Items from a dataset
****************************************

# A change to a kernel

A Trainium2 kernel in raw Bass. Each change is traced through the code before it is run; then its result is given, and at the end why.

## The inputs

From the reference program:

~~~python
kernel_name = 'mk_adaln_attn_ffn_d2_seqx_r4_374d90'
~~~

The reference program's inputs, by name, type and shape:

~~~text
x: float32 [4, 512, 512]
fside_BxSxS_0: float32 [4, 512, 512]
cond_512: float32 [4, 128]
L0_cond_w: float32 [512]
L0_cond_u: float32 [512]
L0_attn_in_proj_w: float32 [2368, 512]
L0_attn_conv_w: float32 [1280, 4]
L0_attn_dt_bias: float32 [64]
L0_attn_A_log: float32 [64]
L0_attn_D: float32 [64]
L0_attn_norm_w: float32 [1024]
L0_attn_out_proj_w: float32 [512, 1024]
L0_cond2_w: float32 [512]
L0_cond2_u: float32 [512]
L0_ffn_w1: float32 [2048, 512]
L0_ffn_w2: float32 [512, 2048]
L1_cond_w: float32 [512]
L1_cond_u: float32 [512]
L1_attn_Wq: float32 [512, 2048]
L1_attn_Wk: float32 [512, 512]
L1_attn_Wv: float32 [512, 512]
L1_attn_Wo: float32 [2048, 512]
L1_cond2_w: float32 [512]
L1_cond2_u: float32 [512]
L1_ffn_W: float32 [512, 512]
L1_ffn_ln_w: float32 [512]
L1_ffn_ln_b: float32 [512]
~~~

****************************************

*What to produce*: The answer should consist only of the lines from the one with "L0_cond_u: float32 [512]" to the final line of the records above, retyped word for word.

*Finished task*:
L0_cond_u: float32 [512]
L0_attn_in_proj_w: float32 [2368, 512]
L0_attn_conv_w: float32 [1280, 4]
L0_attn_dt_bias: float32 [64]
L0_attn_A_log: float32 [64]
L0_attn_D: float32 [64]
L0_attn_norm_w: float32 [1024]
L0_attn_out_proj_w: float32 [512, 1024]
L0_cond2_w: float32 [512]
L0_cond2_u: float32 [512]
L0_ffn_w1: float32 [2048, 512]
L0_ffn_w2: float32 [512, 2048]
L1_cond_w: float32 [512]
L1_cond_u: float32 [512]
L1_attn_Wq: float32 [512, 2048]
L1_attn_Wk: float32 [512, 512]
L1_attn_Wv: float32 [512, 512]
L1_attn_Wo: float32 [2048, 512]
L1_cond2_w: float32 [512]
L1_cond2_u: float32 [512]
L1_ffn_W: float32 [512, 512]
L1_ffn_ln_w: float32 [512]
L1_ffn_ln_b: float32 [512]
~~~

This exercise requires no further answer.